It’s kind of hard to believe, but Purdue has played six games and it officially at the halfway point of the season. They’re 3-3 at this point, which means they’re also halfway home to a bowl ga---okay, I’ll stop now, I just had a lot of celebratory brews this weekend. So what have we learned? Well, as I said, Purdue is 3-3. And for all the angst that has surrounded this program this year, that’s….really not a bad place to be. Being .500 halfway through the slate isn’t terrific, to be sure, but did you expect a lot better? I know some expected a 3-1 start in the non-con, which honestly wasn’t unreasonable looking back, since Central Michigan is kind of terrible. But expecting a team that went 1-11 a year ago to burst out of the gate at 3-1 is a bit pie in the sky, no matter what the schedule looks like. So Purdue has won a couple games they “should have” won, plus now a game that most prognosticators appeared split on. If you’re into what point spreads tell you, this game opened at 11.5 in favor of the Illini, then was down around 8 or 9 by kickoff, depending on where you looked. Purdue then went on to win by double digits after trailing a couple of times in the first quarter.
It’s tough to remain objective as a fan. It’s even tougher when it’s your alma mater and you feel as though these guys, in part, represent you. And when you’ve been trying to be patient for a long time and looking for signs of improvement for years, it becomes easy to let a poor performance snowball into believing the coaches aren’t right for it, the players aren’t good enough and the program doesn’t even belong in the conference.
However, when we look back, we wanted to see progress. That’s what I always come back to, and here we are. Last year’s squad was 1-5 after six games (with the one win being the squeaker over a bad, depleted FCS school) and the season felt beyond over.

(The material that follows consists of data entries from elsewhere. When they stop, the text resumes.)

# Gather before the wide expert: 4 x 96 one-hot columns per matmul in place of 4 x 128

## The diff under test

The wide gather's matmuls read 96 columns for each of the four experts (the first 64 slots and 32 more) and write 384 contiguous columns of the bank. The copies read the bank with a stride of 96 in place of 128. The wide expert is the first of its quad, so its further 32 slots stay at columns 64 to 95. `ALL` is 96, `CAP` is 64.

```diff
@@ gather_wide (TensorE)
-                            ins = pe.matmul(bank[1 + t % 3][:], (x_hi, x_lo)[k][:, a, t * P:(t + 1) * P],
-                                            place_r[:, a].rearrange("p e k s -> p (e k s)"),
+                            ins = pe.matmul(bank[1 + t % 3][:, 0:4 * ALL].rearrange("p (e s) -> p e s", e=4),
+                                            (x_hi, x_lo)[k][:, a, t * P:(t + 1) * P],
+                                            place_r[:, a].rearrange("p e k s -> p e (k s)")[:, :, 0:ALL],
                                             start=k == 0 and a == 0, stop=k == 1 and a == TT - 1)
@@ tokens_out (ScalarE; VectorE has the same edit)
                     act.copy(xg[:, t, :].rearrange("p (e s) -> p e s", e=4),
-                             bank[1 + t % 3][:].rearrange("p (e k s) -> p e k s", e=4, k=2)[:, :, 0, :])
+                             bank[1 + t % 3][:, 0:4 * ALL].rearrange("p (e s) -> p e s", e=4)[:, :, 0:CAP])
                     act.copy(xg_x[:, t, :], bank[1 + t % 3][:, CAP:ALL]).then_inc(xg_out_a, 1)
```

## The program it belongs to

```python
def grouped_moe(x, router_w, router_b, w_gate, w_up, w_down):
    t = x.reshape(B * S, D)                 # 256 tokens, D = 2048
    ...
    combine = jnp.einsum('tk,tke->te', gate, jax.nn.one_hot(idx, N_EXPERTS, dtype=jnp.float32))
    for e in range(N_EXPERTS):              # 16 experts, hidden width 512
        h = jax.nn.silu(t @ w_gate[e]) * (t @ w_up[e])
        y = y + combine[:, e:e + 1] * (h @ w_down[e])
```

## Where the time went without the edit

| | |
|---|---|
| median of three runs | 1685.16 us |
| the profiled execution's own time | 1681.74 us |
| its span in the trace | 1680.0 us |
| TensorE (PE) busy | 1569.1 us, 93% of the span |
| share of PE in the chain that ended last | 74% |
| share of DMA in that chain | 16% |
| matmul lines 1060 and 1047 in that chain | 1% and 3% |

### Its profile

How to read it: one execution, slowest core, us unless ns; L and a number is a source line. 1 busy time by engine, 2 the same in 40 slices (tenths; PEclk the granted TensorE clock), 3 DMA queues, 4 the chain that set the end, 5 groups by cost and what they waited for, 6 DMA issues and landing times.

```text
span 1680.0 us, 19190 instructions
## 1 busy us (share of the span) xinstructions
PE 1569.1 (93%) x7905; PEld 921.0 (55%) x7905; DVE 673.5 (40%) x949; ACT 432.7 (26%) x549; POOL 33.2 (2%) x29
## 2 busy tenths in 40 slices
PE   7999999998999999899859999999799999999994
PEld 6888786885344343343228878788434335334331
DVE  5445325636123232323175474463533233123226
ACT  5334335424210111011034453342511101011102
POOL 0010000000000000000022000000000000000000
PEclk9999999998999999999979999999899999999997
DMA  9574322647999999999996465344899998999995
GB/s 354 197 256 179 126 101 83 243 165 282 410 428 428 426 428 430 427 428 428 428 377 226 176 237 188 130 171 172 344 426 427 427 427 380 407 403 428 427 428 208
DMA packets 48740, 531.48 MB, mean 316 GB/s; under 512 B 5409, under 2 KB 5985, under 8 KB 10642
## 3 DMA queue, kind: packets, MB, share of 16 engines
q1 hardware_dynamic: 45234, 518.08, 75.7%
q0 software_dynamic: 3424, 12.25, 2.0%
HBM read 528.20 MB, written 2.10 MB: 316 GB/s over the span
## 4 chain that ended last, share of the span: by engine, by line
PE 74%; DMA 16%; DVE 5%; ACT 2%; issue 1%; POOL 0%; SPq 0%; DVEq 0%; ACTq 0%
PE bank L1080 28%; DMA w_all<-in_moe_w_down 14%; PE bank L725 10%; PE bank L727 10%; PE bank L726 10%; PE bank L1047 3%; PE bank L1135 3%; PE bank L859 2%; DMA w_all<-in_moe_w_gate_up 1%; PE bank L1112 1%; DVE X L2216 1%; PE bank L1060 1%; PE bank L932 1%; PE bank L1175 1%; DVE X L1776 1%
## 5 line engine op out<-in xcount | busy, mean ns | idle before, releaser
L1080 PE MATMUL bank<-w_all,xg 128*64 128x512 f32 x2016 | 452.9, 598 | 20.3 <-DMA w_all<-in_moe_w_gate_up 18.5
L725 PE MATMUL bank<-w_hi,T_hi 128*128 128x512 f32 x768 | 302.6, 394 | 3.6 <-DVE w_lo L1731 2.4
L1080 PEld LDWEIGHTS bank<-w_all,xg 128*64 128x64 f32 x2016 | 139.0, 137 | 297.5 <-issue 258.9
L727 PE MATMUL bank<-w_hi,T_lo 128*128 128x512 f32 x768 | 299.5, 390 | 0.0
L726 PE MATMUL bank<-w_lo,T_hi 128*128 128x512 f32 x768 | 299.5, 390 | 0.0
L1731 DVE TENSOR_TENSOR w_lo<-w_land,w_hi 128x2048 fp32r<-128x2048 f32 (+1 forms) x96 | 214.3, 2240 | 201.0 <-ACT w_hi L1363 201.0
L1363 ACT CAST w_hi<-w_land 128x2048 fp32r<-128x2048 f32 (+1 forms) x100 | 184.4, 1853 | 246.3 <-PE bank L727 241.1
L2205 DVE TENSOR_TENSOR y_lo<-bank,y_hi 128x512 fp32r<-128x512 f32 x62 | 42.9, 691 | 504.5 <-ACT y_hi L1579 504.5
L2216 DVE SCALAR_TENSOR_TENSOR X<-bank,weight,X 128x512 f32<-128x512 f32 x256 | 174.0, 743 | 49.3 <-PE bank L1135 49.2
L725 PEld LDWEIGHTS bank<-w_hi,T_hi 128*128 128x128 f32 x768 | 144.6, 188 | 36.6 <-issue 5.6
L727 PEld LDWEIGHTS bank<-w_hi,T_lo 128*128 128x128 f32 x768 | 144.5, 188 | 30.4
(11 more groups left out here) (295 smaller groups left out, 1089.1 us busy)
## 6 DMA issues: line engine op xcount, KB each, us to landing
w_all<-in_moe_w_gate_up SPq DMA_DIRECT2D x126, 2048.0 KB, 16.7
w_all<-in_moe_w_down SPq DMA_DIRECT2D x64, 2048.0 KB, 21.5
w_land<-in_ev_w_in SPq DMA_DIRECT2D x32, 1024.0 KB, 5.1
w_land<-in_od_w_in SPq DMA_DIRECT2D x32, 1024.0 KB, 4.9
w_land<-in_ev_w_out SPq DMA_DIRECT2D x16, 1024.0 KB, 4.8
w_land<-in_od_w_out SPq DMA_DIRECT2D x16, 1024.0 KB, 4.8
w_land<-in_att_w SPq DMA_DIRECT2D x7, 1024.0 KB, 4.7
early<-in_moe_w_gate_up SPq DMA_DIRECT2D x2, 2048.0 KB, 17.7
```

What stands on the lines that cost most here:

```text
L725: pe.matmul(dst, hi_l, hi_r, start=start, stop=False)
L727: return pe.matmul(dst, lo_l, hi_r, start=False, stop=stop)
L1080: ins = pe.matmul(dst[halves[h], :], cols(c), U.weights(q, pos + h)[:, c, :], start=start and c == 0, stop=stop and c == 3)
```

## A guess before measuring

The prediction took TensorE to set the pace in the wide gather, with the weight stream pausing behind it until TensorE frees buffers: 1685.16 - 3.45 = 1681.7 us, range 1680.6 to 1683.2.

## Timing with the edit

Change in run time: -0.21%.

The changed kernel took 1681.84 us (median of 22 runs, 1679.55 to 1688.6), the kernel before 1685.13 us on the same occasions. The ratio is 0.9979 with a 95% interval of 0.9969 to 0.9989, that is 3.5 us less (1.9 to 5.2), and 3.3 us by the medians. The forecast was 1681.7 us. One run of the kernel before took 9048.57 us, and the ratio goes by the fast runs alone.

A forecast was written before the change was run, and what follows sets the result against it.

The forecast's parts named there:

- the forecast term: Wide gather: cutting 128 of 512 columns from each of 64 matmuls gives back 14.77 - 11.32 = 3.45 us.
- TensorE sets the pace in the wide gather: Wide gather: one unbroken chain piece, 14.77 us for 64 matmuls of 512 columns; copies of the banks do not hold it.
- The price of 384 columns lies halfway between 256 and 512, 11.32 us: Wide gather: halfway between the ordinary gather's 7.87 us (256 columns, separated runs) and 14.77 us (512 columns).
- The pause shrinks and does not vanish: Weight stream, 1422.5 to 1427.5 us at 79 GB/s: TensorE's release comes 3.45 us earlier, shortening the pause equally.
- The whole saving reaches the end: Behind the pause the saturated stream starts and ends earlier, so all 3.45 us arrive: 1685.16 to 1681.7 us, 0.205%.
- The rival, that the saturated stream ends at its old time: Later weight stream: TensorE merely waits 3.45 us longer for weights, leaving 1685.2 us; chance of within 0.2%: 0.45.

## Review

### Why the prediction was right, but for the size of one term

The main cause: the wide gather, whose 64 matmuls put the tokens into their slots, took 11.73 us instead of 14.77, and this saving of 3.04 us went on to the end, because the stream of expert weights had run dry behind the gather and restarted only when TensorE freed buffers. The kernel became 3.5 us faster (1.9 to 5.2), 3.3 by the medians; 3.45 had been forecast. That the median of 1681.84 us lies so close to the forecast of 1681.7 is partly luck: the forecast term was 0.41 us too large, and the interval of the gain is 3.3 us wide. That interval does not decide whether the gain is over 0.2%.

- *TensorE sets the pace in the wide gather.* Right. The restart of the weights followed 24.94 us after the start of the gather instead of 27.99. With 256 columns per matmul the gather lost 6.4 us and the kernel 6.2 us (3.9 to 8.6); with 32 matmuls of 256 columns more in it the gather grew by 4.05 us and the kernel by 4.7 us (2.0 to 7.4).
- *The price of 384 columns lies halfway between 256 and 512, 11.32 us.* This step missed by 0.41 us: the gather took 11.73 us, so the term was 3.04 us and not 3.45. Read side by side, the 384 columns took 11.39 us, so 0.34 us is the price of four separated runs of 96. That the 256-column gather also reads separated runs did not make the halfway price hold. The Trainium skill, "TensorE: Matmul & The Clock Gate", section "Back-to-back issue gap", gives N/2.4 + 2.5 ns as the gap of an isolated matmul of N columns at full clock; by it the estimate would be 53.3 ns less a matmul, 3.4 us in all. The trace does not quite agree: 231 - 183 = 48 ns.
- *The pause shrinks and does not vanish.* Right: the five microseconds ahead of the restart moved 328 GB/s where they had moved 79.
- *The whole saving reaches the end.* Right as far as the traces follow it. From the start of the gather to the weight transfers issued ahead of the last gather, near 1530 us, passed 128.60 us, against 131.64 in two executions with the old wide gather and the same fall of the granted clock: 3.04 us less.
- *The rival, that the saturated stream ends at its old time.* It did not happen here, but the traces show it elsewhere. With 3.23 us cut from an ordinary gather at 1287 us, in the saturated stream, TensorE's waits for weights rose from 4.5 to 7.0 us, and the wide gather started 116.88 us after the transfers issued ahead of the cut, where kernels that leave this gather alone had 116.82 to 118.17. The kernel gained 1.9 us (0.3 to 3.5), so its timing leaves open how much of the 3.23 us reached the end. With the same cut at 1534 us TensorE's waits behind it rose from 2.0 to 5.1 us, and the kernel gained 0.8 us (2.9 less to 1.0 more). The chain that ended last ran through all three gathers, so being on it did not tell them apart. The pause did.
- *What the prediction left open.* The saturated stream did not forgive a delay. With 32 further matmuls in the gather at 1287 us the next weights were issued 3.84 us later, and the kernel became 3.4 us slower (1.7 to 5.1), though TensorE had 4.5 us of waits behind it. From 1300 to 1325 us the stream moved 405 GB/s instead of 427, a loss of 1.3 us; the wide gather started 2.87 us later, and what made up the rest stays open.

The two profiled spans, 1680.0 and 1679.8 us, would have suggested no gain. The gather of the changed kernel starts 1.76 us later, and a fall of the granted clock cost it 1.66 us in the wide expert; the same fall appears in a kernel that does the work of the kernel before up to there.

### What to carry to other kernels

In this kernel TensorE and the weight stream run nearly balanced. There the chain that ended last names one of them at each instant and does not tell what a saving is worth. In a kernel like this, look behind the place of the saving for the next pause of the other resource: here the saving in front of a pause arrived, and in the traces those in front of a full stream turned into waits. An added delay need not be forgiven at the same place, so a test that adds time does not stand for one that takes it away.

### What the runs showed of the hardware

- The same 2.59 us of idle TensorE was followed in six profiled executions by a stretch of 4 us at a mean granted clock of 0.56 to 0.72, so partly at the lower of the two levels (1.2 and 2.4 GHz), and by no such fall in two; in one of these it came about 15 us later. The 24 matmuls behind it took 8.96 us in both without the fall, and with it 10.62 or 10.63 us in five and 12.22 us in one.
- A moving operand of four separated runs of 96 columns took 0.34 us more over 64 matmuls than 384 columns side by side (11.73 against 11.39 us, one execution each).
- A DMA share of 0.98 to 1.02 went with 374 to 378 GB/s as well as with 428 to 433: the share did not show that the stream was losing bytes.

It felt absolutely hopeless, like even scoring would be an accomplishment (getting outscored 114-7 over three games at this stage last year). There is no such futility this season. Sure, wins from here on out will be scarce, but at least now you have some measure of confidence that they can move the ball and with a few breaks toss a scare into some teams that are unquestionably better right now.
We had said a 4-8 season would be a step forward, and it would be. And right now, that is still obviously within reach. However, given the confidence that seems to be building within that locker room, perhaps the boys don’t intend to stop at four wins.

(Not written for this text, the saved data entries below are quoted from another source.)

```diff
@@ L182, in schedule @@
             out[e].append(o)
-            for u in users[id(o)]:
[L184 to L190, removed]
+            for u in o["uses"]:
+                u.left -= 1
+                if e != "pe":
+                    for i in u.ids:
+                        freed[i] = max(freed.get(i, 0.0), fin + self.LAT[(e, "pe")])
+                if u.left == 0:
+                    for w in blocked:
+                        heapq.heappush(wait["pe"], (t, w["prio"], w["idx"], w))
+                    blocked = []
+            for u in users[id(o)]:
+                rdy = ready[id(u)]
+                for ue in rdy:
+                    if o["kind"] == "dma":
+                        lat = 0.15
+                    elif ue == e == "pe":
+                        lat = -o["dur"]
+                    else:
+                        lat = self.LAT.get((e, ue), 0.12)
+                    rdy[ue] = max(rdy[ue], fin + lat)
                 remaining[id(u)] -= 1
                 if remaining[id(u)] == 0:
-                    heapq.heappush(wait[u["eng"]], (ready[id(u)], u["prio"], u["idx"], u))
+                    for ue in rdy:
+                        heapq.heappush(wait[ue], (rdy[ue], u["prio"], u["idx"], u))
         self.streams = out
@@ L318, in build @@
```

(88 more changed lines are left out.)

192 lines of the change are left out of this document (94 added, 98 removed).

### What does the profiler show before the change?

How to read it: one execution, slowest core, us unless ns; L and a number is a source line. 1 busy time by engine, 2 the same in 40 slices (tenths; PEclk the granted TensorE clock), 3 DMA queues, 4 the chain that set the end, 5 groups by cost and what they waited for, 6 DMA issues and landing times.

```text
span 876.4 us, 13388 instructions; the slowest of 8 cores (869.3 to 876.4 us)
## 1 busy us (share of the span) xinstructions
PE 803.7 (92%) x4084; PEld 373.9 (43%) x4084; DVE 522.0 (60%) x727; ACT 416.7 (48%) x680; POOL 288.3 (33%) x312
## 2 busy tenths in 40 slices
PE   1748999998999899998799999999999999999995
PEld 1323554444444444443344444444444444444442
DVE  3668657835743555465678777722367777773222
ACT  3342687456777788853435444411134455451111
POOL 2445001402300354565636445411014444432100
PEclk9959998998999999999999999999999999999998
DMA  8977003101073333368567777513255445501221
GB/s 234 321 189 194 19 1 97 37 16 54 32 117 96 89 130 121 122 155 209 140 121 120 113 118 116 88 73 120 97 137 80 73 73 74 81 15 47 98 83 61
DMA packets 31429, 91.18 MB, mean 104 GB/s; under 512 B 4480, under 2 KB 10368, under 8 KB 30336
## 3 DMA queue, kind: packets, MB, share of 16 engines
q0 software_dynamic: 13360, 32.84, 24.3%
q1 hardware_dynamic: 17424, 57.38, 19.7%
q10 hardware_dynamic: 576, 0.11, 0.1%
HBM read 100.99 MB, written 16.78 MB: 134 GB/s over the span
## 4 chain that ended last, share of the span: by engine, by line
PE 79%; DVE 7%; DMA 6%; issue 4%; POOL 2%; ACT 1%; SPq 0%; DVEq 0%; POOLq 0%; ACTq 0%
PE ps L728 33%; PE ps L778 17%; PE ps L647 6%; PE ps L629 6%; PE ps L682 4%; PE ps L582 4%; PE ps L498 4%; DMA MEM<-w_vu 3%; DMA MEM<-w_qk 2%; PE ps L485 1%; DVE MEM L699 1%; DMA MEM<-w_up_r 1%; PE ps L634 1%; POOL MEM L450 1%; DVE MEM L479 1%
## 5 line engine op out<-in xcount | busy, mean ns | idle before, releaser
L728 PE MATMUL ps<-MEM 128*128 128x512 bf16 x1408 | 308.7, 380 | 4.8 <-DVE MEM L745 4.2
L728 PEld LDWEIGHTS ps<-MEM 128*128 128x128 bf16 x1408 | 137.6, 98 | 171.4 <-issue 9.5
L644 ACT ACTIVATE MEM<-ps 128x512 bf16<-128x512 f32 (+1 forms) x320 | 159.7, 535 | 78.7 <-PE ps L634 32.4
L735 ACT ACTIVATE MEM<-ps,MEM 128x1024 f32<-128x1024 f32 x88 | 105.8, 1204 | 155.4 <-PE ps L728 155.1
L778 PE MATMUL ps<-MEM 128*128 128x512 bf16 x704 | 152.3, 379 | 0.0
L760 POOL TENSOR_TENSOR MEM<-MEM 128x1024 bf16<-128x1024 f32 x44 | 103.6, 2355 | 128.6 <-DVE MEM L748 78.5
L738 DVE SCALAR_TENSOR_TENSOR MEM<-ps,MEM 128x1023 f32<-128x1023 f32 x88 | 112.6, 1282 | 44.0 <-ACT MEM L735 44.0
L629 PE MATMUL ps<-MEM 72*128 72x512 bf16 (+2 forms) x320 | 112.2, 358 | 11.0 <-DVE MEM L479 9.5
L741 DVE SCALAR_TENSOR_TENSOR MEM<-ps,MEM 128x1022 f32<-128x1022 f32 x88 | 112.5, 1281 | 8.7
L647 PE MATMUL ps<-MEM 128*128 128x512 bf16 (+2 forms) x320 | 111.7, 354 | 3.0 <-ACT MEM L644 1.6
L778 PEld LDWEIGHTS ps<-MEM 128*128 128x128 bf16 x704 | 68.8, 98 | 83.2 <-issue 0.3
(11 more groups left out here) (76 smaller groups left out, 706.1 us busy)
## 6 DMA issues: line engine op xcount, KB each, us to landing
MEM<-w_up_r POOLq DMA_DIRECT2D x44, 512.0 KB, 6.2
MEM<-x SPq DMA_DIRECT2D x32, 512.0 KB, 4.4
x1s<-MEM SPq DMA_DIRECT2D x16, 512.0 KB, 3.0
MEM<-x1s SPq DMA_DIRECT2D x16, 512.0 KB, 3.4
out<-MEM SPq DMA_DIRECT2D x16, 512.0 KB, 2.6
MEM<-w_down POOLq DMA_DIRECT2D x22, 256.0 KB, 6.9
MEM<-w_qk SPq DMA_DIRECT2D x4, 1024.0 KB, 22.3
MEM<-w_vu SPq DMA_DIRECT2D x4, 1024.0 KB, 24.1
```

Regardless, there have now been three weekends in 2014 where Purdue football has been fun again. Two of those were by double digits and in all three wins, Purdue rolled up some significant offensive numbers. If you’re going to be a mediocre team, scoring points in bunches is definitely a more fun way to do it and a good way to maybe get some seats filled at your home games. It also should make you quietly excited about what could happen next year. Make no mistake, this is all building to years three and four under Coach Hazell. Nobody expects big things in year two.
Things get a lot tougher in the near future for Austin Appleby, but for now he made the very most out of his first career start. Everyone, from players to fans, seemed to notice his confidence and command of the team. Again, no shot at Danny Etling, who we like a lot, but Appleby is a fresh look and perhaps the offense will just respond better to him. That sort of thing happens sometimes and it’s not necessarily a referendum on who the more talented QB is – sometimes a guy just gels better with a team.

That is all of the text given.